When her cellphone rings she dashes over, pokes at it haphazardly and says despairingly, "I don't know how to turn it off!" She had to read some books for a telly book show and she read them on the film set, "lying on the ground ... when I was horizontal", between takes. This was because her schedule told her "it was time to read the bloody thing".
She is telling a story, punctuated with great hiccupping laughs, about improvising on The Ferryman set. "You just have to keep on and on and on" and "and making jokes about another blonde character, "saying really bitchy things ... 'Oh, typical f***ing blondes'. Then the whole crew could see it dawn on me that I was blonde too! And I'd completely forgotten and it was so clear on my face and they [the crew] just about died laughing."
She is just about dying laughing telling this story, but "it gets worse than that. They had this stunt driver playing me ... His name was Clint and he had big biceps ... and the wig obviously and people kept getting shocked by how strong the resemblance was.
"It was weirdly surreal and then for 10 days afterwards ... every time I passed the mirror all I saw was Clint. It was horrific, really distressing."
Fox is good at improvising, and going on and on and on. This, too, is a good interview ploy. It means we don't get to that film for a bit - which is not to say she's surly or coy talking about it. I think she's just a bit bored by the whole thing. She is the actor who was in a film called Intimacy in which she gave another actor a blow job. She doesn't for a moment regret having done the film. "Oh, no. God, no, it was the best piece of work I've ever done. I never felt frightened of doing it. I felt completely in command of my craft and that was a fantastic space to be in."
Still, she took a lot of what she calls "all that schloop, schlup, schlop" from the media. Her partner, journalist Alex Linklater, wrote a piece about jealousy, but they are still together and have two children, which says enough about their having got through it.
I put it to her that in New Zealand she'll always be the actor who did An Angel at My Table but that in the UK she'll always be the actor who did Intimacy. And that there had been much speculation that the latter had ruined her career. "Oh. Really? No one's ever said it quite like that before! Well, maybe it has ruined my career."
I thought she'd appreciate the blunt approach because she admires the "bulldozing brashness" of Australians and, chameleon that she is, adopted it.

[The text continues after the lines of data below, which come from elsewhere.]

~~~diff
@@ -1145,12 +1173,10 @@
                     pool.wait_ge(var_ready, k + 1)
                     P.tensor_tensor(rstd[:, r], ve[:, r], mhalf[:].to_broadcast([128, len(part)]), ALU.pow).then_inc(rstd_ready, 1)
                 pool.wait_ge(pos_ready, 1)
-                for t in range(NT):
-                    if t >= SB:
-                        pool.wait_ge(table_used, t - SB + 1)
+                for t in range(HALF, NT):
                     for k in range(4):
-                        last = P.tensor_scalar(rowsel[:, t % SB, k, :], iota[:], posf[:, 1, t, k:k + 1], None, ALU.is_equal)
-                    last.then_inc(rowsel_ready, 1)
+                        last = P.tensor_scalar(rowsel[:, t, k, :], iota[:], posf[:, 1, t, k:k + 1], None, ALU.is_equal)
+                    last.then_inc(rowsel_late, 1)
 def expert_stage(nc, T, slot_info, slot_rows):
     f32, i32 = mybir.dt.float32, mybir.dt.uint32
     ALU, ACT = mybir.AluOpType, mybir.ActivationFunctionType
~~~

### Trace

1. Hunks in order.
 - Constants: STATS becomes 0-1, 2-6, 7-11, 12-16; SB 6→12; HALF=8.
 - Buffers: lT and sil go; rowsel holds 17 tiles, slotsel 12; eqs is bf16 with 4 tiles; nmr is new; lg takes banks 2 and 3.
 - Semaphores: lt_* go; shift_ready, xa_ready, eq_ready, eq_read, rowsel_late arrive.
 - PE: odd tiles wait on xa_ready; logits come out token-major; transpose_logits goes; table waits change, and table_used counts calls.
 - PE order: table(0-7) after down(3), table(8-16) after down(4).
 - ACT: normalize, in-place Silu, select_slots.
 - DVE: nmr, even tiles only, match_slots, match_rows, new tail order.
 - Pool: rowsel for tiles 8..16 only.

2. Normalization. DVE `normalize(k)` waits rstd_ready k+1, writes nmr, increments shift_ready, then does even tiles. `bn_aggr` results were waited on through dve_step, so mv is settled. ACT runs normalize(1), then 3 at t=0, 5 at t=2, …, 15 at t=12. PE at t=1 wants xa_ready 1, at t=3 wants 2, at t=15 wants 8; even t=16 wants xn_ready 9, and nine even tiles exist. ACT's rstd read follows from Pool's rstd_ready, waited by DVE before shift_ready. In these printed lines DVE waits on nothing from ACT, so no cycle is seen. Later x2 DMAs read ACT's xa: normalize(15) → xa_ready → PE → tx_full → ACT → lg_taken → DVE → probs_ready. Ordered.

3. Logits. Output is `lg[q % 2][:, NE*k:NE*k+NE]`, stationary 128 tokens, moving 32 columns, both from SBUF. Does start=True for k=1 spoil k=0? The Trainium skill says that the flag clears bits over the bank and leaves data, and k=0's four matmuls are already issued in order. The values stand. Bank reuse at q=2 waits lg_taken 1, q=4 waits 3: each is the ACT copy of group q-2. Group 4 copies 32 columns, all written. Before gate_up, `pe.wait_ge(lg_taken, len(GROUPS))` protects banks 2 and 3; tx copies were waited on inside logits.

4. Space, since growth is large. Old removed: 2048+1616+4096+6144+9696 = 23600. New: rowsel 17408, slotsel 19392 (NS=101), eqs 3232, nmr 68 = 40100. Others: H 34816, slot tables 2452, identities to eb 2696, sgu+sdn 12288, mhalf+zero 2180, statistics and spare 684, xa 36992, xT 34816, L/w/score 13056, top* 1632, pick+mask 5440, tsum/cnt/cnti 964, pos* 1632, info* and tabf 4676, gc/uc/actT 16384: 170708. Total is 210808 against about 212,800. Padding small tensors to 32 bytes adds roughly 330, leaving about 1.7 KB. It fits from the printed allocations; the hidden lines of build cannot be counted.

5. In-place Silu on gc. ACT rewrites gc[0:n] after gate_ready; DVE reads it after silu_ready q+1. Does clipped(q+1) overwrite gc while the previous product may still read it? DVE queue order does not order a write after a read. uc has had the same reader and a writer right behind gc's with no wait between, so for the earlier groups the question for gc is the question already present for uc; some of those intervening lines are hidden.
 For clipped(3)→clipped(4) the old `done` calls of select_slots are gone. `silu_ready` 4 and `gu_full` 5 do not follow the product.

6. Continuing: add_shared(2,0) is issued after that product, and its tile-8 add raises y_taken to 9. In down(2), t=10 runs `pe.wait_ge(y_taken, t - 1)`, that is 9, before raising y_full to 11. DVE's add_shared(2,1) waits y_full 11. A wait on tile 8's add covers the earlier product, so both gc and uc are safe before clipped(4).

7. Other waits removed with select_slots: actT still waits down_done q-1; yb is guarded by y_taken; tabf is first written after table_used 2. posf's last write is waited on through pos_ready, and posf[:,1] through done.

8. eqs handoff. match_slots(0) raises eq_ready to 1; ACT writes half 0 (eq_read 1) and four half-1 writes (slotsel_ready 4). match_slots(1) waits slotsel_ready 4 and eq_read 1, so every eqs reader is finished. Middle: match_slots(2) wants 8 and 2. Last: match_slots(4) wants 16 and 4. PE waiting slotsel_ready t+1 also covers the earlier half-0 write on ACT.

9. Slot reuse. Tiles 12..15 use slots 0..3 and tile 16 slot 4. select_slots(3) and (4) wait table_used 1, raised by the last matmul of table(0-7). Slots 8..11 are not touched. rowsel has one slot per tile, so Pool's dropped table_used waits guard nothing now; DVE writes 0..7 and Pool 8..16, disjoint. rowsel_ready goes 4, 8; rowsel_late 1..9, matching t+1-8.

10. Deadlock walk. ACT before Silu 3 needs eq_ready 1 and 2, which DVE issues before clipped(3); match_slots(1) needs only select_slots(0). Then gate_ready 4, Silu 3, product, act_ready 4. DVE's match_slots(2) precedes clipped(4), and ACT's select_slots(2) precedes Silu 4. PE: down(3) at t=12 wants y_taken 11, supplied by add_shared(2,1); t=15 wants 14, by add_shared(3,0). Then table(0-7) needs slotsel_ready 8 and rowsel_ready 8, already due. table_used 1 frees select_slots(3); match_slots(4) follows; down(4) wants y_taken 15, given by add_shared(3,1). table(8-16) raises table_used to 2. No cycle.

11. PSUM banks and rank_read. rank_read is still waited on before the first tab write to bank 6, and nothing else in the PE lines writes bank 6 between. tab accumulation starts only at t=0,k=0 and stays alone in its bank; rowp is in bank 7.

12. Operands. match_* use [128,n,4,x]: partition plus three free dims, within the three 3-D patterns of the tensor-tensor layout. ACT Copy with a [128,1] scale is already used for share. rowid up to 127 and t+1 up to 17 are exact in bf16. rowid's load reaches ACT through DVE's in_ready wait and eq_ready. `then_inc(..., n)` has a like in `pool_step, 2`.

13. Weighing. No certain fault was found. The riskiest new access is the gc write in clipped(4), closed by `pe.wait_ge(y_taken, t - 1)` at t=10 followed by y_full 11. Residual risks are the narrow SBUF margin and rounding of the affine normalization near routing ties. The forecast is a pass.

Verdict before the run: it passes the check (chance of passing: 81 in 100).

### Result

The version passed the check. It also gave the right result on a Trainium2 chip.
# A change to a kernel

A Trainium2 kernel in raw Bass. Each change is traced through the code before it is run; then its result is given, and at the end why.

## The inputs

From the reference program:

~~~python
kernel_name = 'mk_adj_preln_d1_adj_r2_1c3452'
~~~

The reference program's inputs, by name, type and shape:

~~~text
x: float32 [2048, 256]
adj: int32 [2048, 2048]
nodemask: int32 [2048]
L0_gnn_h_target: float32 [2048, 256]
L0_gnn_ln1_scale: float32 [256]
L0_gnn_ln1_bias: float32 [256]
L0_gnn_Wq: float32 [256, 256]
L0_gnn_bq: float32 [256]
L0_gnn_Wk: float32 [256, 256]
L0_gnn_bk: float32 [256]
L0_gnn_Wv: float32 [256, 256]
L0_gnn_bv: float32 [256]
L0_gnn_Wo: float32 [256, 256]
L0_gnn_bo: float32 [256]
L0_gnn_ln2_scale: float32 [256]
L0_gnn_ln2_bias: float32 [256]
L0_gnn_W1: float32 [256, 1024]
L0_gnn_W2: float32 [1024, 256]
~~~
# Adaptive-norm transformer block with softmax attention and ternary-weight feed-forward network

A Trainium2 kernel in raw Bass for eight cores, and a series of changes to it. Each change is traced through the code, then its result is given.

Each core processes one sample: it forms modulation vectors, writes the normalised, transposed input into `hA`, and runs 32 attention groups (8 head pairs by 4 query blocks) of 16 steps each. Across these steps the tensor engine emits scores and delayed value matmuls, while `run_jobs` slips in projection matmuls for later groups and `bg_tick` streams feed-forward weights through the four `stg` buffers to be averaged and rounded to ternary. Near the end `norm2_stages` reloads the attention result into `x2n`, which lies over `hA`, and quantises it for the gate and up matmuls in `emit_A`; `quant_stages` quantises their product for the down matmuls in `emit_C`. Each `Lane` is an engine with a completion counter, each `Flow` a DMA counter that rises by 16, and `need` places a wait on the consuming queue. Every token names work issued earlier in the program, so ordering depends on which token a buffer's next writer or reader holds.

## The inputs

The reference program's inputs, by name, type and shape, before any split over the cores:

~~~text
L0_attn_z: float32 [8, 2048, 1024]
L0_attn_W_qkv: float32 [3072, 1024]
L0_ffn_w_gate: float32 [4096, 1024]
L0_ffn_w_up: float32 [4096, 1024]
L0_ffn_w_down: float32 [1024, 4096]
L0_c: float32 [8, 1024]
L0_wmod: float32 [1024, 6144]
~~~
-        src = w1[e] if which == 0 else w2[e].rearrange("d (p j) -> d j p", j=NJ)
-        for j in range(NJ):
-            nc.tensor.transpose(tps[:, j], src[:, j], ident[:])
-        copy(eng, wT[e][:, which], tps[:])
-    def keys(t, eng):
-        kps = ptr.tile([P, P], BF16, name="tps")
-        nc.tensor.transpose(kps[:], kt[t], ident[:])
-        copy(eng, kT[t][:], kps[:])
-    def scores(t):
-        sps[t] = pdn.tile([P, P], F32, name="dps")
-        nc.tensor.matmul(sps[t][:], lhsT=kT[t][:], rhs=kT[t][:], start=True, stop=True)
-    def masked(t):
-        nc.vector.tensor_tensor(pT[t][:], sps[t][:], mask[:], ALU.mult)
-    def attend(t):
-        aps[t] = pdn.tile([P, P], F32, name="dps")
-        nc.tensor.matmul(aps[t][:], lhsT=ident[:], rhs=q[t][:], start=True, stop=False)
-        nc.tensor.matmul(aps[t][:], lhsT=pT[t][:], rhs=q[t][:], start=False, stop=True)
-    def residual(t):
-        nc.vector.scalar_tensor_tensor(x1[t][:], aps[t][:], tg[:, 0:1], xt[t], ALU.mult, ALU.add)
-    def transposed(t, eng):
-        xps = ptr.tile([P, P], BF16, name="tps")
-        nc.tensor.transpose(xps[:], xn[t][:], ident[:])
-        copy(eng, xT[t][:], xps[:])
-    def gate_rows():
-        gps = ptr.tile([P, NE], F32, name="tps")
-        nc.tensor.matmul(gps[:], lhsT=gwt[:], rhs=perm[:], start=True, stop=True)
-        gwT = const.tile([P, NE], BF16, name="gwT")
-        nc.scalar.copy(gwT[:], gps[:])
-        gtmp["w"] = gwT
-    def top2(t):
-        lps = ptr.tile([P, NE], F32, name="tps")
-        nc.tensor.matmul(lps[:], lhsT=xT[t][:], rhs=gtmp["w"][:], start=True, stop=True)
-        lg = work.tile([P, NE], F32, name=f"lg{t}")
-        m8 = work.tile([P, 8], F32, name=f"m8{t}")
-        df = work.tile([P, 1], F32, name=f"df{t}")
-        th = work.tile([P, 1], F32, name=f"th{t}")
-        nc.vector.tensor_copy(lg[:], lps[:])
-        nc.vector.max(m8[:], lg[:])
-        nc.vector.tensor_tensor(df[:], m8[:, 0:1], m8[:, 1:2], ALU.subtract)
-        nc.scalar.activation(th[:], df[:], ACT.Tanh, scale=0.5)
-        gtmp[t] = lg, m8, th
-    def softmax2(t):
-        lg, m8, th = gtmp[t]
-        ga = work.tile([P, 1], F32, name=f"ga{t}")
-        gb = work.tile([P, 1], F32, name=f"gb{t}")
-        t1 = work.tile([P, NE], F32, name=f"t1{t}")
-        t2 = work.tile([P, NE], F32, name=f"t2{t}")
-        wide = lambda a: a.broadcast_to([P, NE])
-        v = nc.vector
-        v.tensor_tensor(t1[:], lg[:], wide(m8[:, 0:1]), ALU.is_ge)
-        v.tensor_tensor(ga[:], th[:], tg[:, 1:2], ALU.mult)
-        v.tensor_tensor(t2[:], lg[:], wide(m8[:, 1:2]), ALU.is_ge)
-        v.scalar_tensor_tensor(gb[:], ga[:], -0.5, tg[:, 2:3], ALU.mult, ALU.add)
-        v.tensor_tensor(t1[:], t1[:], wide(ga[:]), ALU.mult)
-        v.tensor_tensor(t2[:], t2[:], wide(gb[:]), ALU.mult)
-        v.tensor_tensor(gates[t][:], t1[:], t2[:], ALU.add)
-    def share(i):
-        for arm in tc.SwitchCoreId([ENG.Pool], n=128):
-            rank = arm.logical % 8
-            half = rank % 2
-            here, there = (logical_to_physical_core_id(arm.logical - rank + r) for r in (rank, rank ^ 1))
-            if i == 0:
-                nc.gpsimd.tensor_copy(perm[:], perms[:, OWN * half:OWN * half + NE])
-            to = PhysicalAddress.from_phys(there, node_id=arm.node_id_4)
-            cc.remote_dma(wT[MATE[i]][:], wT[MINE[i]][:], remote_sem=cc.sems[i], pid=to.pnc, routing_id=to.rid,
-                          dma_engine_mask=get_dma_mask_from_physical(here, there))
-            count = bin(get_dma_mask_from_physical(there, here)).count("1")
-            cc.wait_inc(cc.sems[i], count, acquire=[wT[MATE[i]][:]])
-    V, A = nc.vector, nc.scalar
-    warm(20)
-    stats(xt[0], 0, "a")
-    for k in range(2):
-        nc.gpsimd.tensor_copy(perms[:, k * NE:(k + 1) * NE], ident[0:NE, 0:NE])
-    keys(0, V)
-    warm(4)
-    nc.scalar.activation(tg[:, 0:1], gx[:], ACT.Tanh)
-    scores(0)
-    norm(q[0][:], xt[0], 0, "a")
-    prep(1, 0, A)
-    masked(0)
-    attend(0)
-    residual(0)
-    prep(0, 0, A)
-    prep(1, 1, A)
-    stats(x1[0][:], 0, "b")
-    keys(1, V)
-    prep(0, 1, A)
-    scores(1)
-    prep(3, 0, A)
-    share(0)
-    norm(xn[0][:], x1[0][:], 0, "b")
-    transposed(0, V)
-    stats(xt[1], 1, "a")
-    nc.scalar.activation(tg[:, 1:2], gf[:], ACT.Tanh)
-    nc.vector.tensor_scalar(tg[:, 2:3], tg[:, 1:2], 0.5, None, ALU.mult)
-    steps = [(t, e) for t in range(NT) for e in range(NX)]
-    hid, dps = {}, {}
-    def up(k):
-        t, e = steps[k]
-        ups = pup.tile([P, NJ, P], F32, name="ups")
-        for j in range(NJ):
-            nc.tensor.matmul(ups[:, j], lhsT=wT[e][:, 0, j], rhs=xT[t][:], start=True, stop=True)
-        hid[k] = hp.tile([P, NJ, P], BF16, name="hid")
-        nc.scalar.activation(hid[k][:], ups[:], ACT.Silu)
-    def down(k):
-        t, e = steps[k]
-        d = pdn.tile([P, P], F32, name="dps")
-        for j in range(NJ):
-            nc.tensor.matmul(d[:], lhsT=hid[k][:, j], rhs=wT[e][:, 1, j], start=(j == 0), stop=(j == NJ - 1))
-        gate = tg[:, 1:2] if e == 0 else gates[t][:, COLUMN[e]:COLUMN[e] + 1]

She says one of the effects of having done Intimacy was that "some people who aren't very adventurous would be fairly frightened to work with me".
Goodness, does she mean - to put this more politely than I did to Fox - that they're scared she might jump them? She does the Aussie slapper laugh but gives a serious answer about the frustrations of UK theatre, and "not being allowed to really act, not being able to go the extreme that I feel I'm capable of". Which is, really, just a different interpretation of what frightening someone might mean.
She has said that "all the films I've been in have failed for one reason or another". Now she says "they haven't made as much money as such and such". And "everyone does a dog now and again, eh?"
Marketing herself is not her greatest skill. "Well, that comes back to what's failure and what's success. And you know the really, really, big shame for me? Don't write this in a way that's going to be taken the wrong way," she says, now playing being Very Strict and Bossy. "Oh God. Intimacy opened the week after 9/11. So, you know, nobody in America saw it."
The last thing she says is how lovely Auckland is and how she loves that the sky changes all the time. I say, "Oh? You're being nice about New Zealand now, are you?" "When hadn't I been nice about New Zealand?" When she said in an interview that a lot of New Zealand could be dreary compared to London. "That was for the British press. Ha, ha." The last sound on my tape is Fox's cackling.
Very difficult to spend time with? No, she's a delight. Unless you were expecting to meet a visiting film star.